The suffix after : must match the left-side name in --lora-paths.

6. Smoke Test

bash

curl -sS http://127.0.0.1:30006/v1/chat/completions \
  -H 'Content-Type: application/json' \
  -d '{
    "model": "qwen3.5-kt-ft:qwen35b_neko",
    "messages": [{"role": "user", "content": "我回来了，你在干嘛？"}],
    "temperature": 0.7,
    "max_tokens": 160,
    "chat_template_kwargs": {"enable_thinking": false}
  }'

Startup logs should include lines similar to:

text

Prepared merged KT LoRA adapter ... for runtime: expert=... nonexpert=...
Loaded KT expert LoRA for layer ...
Using triton as backend of LoRA kernels.

7. Advanced: Manual Split Serving

The older split-runtime contract is still available for debugging:

bash

--kt-expert-lora-path <EXPERT_ADAPTER_DIR> \
--enable-lora \
--lora-paths <NONEXPERT_LORA_NAME>=<NONEXPERT_ADAPTER_DIR>

This is not the recommended user-facing path. Normal users should pass one merged adapter directory through --lora-paths only.

8. Troubleshooting

`Got LoRA adapter that has never been loaded: lora0`

The adapter name in the request must match the left side of --lora-paths. If you launched with qwen35b_neko=..., request model=qwen3.5-kt-ft:qwen35b_neko, not :lora0.

No visible adapter effect

Make sure you are serving the intended merged adapter directory.

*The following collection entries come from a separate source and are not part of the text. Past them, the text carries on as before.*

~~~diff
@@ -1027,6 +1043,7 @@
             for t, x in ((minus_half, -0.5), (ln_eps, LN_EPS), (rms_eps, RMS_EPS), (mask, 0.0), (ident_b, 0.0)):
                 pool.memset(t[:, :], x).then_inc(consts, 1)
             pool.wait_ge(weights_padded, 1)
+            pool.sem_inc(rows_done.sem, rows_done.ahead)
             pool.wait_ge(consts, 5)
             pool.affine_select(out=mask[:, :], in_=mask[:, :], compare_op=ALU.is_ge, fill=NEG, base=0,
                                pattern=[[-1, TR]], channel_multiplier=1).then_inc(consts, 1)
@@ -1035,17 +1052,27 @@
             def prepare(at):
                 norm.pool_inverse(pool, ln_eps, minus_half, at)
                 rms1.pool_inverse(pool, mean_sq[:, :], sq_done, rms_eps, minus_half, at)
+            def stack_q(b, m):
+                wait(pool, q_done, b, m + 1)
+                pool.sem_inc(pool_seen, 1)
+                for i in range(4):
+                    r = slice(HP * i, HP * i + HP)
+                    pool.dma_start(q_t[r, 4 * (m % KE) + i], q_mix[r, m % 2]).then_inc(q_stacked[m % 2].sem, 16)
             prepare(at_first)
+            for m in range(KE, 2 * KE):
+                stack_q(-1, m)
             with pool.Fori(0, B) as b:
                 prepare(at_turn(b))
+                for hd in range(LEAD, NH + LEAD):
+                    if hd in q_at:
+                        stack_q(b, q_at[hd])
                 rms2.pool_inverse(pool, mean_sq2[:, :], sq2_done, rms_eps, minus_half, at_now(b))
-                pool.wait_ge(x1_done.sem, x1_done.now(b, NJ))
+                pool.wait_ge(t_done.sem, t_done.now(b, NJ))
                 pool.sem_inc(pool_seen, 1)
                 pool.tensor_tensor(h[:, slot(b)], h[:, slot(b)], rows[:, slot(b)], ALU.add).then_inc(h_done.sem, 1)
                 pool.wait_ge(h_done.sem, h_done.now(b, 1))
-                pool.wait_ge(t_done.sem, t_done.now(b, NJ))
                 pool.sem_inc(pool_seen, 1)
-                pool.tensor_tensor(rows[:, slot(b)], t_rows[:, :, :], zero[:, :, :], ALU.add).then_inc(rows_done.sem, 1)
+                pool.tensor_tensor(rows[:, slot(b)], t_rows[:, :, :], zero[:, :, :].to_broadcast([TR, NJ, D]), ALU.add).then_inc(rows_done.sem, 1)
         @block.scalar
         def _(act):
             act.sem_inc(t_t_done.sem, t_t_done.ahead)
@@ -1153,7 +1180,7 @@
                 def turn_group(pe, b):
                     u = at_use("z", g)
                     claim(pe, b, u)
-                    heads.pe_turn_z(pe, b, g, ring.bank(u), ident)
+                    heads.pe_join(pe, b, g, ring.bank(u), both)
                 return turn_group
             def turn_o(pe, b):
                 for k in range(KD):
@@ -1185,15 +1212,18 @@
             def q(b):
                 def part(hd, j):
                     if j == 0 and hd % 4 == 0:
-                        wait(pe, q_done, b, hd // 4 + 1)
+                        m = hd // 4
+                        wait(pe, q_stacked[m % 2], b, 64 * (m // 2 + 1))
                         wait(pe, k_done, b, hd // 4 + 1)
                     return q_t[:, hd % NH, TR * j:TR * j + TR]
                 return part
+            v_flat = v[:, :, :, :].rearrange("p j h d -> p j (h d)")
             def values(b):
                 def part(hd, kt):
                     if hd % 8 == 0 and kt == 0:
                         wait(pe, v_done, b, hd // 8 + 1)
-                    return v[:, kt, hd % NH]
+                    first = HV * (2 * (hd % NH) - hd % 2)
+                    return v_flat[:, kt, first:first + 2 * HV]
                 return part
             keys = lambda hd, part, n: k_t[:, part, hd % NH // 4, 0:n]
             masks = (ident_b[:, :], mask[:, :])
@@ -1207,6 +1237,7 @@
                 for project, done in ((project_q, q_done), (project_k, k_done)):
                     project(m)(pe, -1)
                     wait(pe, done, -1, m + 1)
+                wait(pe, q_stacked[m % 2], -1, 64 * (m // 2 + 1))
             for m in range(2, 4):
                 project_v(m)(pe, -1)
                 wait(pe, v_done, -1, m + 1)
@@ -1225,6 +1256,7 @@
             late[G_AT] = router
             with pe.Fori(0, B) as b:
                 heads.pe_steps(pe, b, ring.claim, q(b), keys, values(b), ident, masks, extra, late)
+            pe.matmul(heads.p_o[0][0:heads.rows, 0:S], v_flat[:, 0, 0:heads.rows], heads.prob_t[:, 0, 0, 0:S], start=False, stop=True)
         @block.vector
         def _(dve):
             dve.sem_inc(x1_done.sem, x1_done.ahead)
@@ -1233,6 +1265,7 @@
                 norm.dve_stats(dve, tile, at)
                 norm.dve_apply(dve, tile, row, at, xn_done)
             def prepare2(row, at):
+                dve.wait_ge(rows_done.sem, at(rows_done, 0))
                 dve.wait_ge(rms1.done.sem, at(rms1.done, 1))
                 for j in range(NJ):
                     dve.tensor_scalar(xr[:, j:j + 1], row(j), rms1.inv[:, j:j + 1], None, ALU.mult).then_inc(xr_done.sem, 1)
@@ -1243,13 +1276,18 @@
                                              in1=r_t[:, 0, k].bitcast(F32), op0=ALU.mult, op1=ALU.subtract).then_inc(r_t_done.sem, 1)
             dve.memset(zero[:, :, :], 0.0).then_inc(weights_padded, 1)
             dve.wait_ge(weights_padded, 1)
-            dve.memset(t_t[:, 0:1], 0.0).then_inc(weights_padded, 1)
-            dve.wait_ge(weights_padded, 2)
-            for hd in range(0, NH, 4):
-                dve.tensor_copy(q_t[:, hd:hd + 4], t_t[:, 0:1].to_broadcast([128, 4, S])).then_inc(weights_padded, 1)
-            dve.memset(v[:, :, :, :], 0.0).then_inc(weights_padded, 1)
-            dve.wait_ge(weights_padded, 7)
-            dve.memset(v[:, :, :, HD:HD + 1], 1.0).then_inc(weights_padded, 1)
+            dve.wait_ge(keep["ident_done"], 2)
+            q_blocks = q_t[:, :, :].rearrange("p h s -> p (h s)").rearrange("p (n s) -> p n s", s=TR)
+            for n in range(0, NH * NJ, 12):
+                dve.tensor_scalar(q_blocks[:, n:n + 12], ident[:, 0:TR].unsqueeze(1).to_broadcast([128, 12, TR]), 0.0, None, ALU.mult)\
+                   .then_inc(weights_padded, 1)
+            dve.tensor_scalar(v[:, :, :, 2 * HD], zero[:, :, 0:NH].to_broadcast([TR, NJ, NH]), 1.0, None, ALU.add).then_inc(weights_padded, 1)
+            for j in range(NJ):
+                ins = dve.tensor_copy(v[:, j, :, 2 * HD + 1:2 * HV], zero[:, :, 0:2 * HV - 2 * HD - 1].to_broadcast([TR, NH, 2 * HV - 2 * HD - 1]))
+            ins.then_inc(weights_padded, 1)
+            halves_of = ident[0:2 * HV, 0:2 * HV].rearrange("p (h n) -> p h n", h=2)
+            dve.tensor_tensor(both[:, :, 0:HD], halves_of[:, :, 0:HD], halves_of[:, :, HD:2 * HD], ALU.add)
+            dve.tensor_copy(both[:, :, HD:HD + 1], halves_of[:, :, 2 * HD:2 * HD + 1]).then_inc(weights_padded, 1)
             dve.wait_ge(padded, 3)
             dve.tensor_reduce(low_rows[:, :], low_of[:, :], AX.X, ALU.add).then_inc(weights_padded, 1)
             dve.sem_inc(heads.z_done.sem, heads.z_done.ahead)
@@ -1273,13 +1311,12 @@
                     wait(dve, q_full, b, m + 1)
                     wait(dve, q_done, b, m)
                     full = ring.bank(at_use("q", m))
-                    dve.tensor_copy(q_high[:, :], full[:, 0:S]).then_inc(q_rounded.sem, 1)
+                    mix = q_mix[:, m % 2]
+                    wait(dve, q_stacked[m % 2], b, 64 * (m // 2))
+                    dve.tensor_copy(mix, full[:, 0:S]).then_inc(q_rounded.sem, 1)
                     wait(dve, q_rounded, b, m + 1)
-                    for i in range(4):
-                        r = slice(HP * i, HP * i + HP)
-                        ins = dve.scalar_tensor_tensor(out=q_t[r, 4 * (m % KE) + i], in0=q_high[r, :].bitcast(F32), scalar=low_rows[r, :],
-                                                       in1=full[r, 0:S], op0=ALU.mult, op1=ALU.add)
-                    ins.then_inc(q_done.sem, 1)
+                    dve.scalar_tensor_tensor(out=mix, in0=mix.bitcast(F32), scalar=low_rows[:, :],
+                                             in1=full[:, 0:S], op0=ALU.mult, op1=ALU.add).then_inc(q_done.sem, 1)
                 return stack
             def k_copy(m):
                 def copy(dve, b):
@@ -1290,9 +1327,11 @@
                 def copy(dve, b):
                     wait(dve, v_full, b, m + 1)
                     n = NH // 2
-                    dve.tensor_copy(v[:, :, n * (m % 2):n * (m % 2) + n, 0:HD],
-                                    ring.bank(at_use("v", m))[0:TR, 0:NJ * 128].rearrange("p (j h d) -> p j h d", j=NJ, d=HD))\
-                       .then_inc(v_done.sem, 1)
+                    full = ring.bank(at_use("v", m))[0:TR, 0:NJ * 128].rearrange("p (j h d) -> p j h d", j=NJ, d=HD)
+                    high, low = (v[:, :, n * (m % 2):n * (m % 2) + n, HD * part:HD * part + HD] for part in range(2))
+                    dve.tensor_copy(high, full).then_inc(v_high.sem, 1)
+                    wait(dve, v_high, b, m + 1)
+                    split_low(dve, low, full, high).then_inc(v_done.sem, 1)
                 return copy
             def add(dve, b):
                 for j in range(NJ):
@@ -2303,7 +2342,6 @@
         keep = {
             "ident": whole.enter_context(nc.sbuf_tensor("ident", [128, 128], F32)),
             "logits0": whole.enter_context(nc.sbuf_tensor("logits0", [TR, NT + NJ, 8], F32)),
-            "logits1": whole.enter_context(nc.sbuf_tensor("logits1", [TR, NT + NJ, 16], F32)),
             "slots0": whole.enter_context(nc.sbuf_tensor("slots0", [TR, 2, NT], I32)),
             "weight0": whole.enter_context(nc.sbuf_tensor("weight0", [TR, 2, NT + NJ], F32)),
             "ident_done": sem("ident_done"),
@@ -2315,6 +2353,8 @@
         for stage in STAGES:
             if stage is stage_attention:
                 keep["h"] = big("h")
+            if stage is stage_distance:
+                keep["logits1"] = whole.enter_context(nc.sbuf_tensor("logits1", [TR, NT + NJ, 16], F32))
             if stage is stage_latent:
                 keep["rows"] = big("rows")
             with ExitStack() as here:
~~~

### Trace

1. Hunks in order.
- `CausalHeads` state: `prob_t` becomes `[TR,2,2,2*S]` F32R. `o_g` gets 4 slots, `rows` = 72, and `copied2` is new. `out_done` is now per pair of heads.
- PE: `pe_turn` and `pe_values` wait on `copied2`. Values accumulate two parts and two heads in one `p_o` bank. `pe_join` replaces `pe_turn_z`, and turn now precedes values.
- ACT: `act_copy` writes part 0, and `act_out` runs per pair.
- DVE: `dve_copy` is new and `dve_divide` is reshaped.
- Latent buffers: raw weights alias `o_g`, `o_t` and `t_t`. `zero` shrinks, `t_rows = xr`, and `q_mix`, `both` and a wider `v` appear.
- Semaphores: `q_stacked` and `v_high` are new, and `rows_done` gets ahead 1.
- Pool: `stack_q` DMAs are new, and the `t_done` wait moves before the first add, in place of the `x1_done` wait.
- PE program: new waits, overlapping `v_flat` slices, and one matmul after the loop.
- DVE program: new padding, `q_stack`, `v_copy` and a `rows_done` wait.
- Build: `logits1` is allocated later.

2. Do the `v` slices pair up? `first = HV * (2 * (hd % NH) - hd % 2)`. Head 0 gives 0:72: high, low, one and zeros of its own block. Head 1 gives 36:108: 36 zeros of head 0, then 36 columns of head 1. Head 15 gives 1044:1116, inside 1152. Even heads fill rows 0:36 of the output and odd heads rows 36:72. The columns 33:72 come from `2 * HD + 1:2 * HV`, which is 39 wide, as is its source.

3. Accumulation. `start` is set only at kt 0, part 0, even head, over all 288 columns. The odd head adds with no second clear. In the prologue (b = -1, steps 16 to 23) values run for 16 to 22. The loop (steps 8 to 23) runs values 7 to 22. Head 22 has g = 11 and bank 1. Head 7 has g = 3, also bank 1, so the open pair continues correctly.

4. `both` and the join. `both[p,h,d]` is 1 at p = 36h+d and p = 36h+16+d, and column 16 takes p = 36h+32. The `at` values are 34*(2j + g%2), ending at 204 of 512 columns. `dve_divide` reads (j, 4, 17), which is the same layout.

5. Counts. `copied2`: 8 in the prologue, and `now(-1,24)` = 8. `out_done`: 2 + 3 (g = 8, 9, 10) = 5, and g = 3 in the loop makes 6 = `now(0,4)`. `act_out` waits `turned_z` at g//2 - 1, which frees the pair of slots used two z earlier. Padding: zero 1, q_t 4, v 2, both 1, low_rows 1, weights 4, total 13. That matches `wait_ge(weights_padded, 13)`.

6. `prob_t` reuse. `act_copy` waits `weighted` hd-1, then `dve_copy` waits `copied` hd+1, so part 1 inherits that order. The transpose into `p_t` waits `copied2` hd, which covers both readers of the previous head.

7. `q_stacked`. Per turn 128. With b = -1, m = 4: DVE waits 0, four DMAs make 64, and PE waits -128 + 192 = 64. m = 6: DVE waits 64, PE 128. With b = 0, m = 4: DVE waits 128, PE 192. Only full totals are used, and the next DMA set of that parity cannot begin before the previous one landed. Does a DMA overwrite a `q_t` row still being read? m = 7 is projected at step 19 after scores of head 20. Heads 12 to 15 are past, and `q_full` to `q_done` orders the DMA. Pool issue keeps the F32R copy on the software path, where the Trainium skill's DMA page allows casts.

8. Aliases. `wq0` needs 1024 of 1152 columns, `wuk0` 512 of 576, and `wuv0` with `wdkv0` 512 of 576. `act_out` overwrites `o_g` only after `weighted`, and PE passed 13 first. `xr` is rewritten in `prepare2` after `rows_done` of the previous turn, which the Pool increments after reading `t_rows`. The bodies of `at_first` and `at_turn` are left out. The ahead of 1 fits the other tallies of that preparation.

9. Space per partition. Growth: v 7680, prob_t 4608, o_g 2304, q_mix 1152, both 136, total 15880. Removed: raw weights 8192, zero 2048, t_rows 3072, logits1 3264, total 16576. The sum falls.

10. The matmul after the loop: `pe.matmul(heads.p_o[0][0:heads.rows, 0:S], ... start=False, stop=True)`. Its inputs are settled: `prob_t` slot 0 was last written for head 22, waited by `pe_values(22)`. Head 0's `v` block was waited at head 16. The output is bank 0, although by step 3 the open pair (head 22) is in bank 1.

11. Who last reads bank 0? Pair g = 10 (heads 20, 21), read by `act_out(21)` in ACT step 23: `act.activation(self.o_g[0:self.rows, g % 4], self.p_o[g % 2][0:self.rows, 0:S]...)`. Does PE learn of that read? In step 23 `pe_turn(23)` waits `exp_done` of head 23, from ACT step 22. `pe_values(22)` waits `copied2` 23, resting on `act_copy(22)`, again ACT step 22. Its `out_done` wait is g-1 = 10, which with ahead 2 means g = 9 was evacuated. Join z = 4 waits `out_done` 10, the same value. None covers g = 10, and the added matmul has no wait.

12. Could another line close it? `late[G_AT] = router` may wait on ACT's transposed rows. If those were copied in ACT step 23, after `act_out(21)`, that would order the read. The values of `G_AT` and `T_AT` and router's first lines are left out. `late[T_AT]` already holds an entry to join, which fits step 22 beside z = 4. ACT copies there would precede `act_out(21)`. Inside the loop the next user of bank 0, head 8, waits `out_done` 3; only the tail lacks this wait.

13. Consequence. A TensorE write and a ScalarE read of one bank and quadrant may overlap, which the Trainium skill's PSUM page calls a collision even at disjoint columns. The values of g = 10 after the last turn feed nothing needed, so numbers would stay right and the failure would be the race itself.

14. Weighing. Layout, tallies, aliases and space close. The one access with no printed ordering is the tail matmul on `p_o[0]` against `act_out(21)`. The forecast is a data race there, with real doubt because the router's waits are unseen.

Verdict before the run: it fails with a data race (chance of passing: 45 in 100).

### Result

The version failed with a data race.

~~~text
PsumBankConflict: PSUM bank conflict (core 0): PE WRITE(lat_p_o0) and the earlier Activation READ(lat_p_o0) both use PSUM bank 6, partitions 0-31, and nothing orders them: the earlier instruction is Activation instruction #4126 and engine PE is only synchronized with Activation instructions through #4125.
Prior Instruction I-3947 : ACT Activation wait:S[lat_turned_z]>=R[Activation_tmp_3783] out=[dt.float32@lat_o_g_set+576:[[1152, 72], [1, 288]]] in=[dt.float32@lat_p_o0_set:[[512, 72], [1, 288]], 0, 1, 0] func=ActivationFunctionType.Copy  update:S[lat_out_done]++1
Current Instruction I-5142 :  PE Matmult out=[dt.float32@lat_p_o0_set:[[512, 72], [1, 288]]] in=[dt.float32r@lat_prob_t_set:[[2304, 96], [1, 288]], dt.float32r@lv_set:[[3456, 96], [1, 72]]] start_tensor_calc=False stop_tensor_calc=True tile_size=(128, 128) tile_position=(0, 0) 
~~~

For example, use the Neko adapter at ..._nekoqa_eod_240_sglang, not a generic sanity adapter such as ..._Moe_sglang.

`connection refused`

Check that the server is listening on the port you curl, and remember the example above binds to 127.0.0.1, not 0.0.0.0.

Server resolves upstream SGLang instead of this checkout

bash

python - <<'PY'
import inspect
import sglang.srt.models.qwen3_5 as qwen3_5
print(inspect.getfile(qwen3_5))
PY

The path should come from this repository's third_party/sglang.